Попытки использования математических знаний для определения вероятности отыскания именно своей детали туалета в каждой из пяти куч, сваленных табуном из сотни жеребцов, приводят военных к удручающим результатам. Вероятность оказывается ничтожно малой. Ею даже можно пренебречь. Но холод – не тетка. С матерком и взаимными подначками, облачившись в то, что хотя бы приблизительно подходит по размеру, военные дружно высыпают из промерзшей бани на когда-то мерзлую улицу. На раскаленной зноем улице военных ожидала награда: первая партия батонов, выпеченная ночной сменой хлебозаводов, развозится по ленинградским булочным и, не достигая прилавков, расхватывается любителями раннего мытья.
И домой! Строем! Опять без песен. Но с батонами! Условно чистые. В чужом грязном белье!

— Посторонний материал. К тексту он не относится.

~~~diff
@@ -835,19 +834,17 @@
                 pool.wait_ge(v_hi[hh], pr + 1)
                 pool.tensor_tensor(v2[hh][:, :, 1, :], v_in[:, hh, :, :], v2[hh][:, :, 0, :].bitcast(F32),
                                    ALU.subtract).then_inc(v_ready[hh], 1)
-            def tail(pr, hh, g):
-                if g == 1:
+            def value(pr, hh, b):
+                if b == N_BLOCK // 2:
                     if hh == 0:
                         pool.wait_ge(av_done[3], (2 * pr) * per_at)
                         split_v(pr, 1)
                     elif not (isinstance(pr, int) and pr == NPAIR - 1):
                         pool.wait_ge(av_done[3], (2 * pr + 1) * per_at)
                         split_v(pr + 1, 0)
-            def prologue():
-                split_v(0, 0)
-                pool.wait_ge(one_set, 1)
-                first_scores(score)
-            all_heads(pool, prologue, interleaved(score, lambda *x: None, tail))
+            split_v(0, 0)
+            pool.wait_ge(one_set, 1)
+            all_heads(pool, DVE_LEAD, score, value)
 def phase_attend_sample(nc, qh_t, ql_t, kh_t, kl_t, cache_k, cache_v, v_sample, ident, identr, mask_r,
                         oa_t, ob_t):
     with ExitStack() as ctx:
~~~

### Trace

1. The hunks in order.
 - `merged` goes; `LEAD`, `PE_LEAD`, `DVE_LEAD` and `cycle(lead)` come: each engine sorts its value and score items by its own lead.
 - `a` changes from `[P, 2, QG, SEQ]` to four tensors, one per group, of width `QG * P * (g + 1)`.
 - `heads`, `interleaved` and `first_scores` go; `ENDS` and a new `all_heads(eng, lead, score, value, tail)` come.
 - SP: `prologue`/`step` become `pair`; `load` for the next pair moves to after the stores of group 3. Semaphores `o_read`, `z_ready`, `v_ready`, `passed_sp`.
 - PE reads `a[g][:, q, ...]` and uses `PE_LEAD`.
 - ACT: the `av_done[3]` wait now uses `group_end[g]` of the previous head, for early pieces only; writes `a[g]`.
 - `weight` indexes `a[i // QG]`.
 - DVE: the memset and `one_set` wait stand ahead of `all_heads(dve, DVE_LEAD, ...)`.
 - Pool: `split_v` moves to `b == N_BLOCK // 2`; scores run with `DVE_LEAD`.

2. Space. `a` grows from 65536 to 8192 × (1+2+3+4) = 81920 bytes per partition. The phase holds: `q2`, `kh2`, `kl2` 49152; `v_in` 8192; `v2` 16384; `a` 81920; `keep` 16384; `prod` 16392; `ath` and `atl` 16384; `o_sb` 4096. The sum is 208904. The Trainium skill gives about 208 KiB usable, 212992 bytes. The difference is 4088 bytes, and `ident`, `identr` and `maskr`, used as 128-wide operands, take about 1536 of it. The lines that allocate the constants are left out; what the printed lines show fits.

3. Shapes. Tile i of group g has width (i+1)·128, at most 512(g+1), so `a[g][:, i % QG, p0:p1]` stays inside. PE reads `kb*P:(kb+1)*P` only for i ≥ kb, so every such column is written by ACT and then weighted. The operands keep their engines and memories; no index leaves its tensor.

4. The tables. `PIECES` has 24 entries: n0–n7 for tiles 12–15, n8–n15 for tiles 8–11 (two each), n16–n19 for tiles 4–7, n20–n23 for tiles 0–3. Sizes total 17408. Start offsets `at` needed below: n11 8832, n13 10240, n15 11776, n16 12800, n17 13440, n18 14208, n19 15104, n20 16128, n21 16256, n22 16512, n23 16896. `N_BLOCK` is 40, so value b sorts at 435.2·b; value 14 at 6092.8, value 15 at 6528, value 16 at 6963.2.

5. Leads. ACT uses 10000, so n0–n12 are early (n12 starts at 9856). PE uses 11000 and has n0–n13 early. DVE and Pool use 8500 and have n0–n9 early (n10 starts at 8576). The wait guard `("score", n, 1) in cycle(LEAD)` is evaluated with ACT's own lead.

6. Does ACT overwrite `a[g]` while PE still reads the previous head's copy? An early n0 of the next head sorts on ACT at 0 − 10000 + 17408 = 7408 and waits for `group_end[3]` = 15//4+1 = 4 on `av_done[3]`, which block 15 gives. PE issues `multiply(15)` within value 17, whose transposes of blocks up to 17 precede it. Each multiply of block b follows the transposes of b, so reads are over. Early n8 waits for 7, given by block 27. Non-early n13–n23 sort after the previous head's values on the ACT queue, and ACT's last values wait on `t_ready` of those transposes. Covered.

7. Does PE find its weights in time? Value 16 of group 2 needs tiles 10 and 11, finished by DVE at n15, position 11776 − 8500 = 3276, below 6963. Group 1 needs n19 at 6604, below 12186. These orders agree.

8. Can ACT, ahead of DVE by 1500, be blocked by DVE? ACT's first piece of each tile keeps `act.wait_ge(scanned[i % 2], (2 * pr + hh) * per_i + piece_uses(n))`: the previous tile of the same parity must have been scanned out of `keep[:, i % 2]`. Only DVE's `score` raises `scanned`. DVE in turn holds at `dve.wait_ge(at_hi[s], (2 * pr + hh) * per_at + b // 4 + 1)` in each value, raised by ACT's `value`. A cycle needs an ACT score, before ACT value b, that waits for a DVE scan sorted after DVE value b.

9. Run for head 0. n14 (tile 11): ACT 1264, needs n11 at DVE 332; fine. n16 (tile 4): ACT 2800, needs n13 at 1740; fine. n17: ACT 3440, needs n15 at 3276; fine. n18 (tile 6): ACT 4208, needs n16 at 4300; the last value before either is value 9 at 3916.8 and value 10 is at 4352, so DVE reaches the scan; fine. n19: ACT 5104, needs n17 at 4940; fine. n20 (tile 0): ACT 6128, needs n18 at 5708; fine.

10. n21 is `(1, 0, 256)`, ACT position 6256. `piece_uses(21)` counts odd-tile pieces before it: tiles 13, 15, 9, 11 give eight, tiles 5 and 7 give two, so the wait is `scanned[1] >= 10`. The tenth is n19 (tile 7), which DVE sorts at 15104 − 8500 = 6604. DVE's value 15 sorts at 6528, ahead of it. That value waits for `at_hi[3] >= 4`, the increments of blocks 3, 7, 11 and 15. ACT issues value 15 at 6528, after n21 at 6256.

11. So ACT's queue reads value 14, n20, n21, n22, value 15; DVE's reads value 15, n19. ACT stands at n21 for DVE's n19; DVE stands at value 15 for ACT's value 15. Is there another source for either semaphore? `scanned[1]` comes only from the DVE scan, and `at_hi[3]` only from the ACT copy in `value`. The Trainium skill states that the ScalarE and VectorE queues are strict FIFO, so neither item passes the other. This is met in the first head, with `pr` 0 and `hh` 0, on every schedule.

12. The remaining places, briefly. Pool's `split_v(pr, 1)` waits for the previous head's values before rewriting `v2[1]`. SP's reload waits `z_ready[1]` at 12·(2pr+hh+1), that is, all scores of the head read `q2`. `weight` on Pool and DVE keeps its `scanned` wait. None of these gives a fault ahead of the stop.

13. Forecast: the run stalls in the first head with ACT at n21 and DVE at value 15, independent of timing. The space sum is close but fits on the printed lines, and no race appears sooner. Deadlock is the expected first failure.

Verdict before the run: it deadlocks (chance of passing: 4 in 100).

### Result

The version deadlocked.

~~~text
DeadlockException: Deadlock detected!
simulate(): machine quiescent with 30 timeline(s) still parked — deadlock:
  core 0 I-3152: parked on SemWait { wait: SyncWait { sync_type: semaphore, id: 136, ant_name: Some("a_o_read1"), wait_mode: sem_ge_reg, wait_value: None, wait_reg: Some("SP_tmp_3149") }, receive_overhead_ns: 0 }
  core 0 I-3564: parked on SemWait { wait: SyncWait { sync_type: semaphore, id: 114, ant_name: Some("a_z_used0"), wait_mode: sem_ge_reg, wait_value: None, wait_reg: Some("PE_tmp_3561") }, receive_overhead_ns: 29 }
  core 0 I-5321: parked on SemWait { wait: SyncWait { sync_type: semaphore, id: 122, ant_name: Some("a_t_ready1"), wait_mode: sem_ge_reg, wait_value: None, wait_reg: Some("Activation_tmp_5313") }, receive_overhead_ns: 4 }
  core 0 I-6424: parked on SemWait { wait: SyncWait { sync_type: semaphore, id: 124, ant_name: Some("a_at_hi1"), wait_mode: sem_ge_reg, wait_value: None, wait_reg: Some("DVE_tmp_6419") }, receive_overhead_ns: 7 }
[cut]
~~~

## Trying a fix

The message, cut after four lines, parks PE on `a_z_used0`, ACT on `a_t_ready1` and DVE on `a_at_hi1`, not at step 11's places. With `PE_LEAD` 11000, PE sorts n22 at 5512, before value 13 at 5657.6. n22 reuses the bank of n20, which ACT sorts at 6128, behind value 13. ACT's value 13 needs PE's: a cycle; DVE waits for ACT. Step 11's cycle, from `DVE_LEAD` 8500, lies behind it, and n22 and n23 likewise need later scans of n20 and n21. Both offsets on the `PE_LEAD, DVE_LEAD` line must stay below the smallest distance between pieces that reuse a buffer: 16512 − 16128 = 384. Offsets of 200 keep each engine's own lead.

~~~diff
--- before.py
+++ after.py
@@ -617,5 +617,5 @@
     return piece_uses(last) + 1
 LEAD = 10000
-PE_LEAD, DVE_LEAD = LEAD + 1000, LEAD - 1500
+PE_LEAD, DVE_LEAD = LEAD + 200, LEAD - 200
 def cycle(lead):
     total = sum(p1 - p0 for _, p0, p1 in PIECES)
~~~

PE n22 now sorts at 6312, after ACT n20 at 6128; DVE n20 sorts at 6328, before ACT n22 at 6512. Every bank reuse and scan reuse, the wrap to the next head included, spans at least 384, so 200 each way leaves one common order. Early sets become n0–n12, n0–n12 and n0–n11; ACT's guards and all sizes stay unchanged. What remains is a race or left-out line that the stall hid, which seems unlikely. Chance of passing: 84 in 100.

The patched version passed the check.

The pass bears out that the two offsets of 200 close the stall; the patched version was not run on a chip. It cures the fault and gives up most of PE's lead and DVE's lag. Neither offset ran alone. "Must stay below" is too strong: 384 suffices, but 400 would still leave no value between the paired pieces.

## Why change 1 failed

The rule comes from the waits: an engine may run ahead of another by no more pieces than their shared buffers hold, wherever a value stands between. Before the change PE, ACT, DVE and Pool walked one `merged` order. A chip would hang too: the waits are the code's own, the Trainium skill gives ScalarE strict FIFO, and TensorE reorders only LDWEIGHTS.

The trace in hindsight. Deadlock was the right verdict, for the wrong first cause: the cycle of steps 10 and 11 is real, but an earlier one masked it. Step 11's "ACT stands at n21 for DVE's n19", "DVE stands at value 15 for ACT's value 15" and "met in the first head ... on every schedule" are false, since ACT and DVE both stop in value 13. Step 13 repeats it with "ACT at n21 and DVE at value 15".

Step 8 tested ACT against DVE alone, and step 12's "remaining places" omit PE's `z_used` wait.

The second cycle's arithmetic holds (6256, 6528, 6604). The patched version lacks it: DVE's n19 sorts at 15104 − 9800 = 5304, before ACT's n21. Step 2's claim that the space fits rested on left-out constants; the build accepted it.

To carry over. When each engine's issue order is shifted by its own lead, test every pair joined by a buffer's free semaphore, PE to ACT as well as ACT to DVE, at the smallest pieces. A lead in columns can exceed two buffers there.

Ох, хорошо, что молоды тогда были эти военные. И СПИДа не было в те далекие и проклятущие времена. Вернее, СПИД к тому времени уже существовал. Но не в этой стране. Его только-только «на свежачка» занесли неизвестно какими путями на процветающее-загнивающий Запад голодные и поэтому очень мстительные африканские обезьяны(?). Ну а далее, уже попав на благодатно разлагающуюся почву, СПИД начал свое быстрое и повсеместное распространение. А у нас в стране развитого социализма СПИДа тогда еще и в помине не было. Не поминался он абсолютно нигде. Ни в одном источнике СМИ. А у нас ведь как тогда было? Если СМИ о чем-то не упоминают, значит этого «о чем-то» просто не существует Ну иногда, конечно же, что-то сознательно умалчивали эти обычно правдивые СМИ (например, в стране вовсю тогда уже свирепствовал секс и в условиях выпуска Баковским заводом большого количества бракованных резиновых изделий неуклонно росла рождаемость, а советские СМИ про секс ничего тогда не писали, не рассказывали и даже не показывали его по телевизору), но это совершенно другой случай. СПИДа тогда в стране не было. По крайней мере, в отдельно взятом Питере его точно не было – проверено многочисленными поколениями питерских кадетов.